Axios explains that last month, Google launched a pilot program to keep campaign emails out of spam. But the RNC has been criticizing the program, arguing it doesn’t help enough with political email filtering. Axios first reported that Google was launching the program in June. It was later approved by the Federal Election Commission and launched last month.

In that article, Axios reported that Google asked the Federal Election Commission if a program that would let campaigns emails bypass spam filters, instead of giving users the option to move them to spam first, would be legal under campaign finance laws. According to Axios, despite hundreds of negative comments submitted to the FEC arguing against it, the FEC approved the program in August. Eligible committees, abiding by security requirements and best practices as outlined by Google, could register to participate.

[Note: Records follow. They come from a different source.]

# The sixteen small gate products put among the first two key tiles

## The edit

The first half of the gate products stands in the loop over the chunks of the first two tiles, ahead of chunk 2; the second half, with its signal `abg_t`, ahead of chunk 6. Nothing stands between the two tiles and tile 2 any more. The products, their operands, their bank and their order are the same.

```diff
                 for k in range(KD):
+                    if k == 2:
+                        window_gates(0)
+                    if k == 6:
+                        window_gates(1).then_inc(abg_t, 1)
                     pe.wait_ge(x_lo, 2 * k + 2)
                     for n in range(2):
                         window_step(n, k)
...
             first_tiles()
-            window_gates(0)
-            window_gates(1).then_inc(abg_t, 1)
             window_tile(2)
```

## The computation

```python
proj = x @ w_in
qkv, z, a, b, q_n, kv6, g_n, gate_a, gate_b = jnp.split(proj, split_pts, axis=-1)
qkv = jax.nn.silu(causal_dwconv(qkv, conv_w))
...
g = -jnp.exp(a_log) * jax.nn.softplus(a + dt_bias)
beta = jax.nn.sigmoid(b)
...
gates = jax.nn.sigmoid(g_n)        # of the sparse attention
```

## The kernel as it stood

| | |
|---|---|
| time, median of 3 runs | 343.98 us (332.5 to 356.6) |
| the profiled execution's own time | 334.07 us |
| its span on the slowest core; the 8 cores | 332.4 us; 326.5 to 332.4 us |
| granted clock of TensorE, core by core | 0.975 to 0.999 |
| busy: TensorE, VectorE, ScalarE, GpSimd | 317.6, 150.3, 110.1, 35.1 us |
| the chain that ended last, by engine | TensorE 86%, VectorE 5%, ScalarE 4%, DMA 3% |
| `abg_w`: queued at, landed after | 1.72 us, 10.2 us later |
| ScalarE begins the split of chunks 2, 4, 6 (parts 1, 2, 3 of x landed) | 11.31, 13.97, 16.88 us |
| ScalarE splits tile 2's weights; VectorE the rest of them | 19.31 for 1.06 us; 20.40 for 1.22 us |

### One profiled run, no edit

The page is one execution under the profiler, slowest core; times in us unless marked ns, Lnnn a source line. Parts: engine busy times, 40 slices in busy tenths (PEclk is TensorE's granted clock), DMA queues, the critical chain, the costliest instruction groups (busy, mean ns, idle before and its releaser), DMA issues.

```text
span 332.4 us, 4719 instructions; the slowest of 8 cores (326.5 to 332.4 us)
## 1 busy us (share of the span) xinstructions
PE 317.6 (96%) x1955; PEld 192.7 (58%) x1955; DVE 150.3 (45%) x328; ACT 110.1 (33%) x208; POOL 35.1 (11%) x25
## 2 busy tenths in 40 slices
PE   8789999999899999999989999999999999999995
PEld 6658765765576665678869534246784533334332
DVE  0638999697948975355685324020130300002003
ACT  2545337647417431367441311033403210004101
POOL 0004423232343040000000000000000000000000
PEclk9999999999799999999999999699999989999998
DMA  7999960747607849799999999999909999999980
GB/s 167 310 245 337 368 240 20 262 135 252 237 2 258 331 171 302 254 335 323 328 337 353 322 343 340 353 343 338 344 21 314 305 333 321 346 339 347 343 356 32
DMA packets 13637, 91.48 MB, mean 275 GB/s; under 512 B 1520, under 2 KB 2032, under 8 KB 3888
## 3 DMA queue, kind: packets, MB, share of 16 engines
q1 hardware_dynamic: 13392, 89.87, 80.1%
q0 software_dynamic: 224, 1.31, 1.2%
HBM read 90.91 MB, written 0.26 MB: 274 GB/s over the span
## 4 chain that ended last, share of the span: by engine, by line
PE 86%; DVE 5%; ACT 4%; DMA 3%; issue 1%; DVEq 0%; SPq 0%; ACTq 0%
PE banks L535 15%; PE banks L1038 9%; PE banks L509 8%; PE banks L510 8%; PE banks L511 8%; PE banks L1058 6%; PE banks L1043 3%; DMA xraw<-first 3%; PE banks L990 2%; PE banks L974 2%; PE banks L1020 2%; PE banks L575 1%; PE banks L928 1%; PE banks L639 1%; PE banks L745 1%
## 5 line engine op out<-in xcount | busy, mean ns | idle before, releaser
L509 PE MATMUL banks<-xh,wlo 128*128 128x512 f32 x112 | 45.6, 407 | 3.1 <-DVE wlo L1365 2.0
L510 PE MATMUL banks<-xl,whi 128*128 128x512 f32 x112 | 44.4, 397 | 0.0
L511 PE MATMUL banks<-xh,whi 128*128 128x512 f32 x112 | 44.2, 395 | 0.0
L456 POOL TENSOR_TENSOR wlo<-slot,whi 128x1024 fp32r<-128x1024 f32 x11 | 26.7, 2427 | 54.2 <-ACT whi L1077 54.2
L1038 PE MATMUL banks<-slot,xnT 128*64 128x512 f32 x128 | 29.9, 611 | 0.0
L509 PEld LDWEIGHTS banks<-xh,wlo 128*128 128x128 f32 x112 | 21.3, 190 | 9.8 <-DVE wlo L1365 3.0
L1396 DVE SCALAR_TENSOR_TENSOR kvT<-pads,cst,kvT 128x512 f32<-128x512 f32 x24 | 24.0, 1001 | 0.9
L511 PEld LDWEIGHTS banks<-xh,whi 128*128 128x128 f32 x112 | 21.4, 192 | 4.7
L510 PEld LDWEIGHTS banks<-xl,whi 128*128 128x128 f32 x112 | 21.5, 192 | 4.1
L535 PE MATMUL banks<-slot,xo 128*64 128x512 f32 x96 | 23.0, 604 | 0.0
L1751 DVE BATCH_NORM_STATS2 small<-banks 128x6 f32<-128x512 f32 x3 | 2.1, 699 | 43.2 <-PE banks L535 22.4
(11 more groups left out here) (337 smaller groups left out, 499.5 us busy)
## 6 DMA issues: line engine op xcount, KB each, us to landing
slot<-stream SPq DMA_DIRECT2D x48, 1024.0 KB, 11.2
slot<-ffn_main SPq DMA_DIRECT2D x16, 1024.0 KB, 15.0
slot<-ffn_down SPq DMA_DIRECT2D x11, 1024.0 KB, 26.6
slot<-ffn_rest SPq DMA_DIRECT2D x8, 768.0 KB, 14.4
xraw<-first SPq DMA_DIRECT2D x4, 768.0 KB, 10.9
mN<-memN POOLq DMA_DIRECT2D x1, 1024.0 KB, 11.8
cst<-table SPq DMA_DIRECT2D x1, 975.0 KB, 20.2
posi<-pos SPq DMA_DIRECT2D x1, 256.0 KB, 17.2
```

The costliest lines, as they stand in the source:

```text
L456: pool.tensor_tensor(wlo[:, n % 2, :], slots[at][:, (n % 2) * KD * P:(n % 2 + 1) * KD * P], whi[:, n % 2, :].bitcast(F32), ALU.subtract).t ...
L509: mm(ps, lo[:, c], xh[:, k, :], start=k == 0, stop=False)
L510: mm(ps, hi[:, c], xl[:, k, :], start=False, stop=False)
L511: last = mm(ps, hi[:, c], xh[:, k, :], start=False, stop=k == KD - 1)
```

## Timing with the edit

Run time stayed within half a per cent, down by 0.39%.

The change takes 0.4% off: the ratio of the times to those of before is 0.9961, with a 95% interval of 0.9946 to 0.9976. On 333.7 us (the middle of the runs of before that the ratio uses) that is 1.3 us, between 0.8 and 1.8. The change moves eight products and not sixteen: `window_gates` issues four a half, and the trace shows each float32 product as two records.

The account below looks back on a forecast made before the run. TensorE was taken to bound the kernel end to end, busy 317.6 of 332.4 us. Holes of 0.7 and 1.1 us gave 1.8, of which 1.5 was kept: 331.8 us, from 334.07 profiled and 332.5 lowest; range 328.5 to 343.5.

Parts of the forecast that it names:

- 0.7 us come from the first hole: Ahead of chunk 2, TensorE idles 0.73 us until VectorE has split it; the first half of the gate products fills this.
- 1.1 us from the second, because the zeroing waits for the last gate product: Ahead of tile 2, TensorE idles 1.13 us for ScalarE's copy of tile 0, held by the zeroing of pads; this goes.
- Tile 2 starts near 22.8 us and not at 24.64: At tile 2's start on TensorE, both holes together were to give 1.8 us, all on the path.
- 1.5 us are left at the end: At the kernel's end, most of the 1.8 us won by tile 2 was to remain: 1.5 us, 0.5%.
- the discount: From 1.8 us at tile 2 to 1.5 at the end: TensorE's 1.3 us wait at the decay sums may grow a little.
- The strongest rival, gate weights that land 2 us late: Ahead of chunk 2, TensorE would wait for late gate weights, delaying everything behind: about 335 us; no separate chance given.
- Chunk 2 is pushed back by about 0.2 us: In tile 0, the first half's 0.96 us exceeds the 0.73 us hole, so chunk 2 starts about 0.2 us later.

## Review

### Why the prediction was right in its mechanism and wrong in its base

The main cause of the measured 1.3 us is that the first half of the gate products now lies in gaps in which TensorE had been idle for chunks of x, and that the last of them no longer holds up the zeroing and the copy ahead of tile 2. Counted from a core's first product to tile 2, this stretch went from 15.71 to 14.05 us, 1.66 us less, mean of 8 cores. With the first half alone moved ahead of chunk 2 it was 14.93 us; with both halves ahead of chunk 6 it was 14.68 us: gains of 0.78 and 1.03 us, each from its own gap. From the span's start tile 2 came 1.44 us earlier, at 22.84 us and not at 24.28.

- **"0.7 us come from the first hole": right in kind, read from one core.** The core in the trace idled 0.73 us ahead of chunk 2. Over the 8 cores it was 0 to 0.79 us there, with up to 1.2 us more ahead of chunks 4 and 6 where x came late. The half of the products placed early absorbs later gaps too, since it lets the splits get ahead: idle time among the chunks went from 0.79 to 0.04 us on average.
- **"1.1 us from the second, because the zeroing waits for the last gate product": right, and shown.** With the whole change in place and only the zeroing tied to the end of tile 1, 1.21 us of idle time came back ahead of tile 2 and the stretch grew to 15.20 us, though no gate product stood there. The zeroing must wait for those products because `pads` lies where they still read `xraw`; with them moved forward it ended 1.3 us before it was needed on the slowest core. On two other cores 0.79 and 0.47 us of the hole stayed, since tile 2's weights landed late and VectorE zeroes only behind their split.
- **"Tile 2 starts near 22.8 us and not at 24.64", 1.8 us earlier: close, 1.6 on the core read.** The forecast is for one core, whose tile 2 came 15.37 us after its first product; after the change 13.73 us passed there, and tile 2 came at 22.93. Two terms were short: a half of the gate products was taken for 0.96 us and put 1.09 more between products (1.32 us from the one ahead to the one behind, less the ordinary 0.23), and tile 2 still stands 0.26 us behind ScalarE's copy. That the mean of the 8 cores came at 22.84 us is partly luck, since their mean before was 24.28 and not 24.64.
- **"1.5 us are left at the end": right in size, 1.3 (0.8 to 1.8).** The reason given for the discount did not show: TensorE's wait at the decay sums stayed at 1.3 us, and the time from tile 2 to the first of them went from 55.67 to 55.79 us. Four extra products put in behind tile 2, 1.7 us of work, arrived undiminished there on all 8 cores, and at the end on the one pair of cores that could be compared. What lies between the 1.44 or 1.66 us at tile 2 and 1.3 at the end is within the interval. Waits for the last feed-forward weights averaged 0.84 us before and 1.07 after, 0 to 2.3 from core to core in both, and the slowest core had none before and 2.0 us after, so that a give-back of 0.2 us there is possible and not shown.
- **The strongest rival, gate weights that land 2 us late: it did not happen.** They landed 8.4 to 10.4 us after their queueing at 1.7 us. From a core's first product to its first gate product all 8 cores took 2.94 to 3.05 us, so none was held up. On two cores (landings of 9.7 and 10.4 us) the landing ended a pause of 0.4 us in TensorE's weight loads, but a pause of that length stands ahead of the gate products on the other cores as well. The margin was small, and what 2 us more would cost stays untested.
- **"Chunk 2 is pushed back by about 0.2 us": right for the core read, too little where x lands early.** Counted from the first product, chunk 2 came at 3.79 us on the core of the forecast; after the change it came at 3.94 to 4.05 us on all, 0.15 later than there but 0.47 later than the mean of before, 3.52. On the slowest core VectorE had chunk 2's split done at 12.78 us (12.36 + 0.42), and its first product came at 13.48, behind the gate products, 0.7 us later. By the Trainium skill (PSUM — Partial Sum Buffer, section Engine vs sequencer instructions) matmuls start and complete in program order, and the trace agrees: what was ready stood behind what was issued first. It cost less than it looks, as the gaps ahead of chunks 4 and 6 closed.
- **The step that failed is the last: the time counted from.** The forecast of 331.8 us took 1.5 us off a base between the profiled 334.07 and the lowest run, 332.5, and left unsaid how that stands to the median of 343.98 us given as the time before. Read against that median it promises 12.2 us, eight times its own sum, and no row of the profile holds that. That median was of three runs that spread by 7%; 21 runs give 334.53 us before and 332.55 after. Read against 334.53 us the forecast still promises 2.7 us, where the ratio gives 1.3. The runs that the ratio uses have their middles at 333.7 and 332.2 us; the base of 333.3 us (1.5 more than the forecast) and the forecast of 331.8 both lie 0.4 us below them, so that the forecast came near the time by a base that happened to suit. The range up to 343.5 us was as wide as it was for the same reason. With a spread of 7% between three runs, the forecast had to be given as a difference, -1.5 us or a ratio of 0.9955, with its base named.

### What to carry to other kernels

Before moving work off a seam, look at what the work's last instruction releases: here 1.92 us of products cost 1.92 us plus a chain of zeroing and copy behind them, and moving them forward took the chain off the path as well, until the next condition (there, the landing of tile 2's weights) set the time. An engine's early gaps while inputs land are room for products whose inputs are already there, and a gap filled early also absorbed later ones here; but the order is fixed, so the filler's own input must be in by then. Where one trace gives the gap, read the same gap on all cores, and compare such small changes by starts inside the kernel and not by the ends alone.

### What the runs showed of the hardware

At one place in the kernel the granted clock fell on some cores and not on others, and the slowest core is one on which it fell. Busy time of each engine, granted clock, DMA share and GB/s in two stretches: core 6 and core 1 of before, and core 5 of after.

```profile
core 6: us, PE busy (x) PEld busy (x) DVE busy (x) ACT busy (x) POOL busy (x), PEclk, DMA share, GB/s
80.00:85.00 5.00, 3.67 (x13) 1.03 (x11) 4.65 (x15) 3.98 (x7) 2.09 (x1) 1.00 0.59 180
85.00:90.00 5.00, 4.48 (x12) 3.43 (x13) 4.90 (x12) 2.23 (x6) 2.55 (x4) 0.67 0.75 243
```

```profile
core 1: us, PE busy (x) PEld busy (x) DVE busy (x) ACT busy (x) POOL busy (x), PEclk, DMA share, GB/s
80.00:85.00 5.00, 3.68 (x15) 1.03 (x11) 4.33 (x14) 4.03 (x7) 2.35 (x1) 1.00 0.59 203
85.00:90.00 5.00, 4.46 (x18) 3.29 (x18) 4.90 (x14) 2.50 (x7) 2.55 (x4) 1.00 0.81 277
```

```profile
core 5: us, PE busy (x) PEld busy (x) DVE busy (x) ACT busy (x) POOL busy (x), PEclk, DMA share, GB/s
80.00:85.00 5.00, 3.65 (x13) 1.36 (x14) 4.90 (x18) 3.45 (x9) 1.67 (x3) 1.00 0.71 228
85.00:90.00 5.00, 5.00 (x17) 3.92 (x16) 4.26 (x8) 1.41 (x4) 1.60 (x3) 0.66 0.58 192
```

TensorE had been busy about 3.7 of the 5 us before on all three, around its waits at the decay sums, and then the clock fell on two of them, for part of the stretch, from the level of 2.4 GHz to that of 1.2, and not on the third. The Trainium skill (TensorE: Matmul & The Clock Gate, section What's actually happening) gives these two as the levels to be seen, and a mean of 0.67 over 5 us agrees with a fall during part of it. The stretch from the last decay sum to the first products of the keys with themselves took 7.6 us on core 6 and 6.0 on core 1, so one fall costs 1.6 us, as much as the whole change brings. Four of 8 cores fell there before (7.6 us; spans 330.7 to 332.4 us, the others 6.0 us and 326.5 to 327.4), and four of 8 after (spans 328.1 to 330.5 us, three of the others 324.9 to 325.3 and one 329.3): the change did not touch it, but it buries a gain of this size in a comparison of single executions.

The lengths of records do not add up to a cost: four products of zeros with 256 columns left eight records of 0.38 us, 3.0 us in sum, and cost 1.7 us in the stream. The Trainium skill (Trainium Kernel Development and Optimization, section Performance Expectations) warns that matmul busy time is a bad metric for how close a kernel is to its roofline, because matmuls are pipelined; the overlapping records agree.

In the current article, Axios posted a quite from Google spokesperson José Castañeda:

“Gmail’s spam filter reflects users’ actions. We provide training and guidelines to campaigns, we recently launched an FEC-approved pilot for political senders, and we continue to work to maximize email deliverability while minimizing unwanted spam.”

According to Axios, the RNC argues in the lawsuit that despite discussing the email issue with Google for more than nine months, it remains unresolved, alleging Google is sending emails to spam on purpose due to political bias. Axios reported that the RNC is not enrolled in Google’s email pilot program meant to alleviate these issues (per a source familiar with the situation.)

The Verge reported that the RNC’s lawsuit was filed in California’s Eastern District Court, and that the RNC accuses Google of “throttling its email messages because of the RNC’s political affiliation and views.”

According to The Verge, to address the RNC’s concerns, Google rolled out a pilot program in September that was supposed to help prevent political emails from getting marked as spam. However, according to The Verge’s Makena Kelly, Republicans haven’t been taking advantage of the program which would have required it to follow security requirements and best practices standards when sending out emails in bulk.

As noted by the lawsuit, the RNC claims Google has continued to send RNC emails “en masse” to users’ spam folders during “pivotal points” for gaining supporters and fundraising for the upcoming midterm elections. It goes on to state that Google’s alleged filtering occurs “at approximately the same time at the end of each month,” and that the end of October is one of the most crucial fundraising periods for Republicans, who have been struggling to meet their fundraising goals in the months leading up to the midterm elections, The Verge reported.

In my opinion, it sounds like the RNC could have avoided having its political emails sent to people’s spam folders simply by choosing to join Google’s program. If they had done that, this entire problem could potentially have been avoided. That said, if you are a person who wants to donate to Republican candidates – you might find those emails in your spam folder.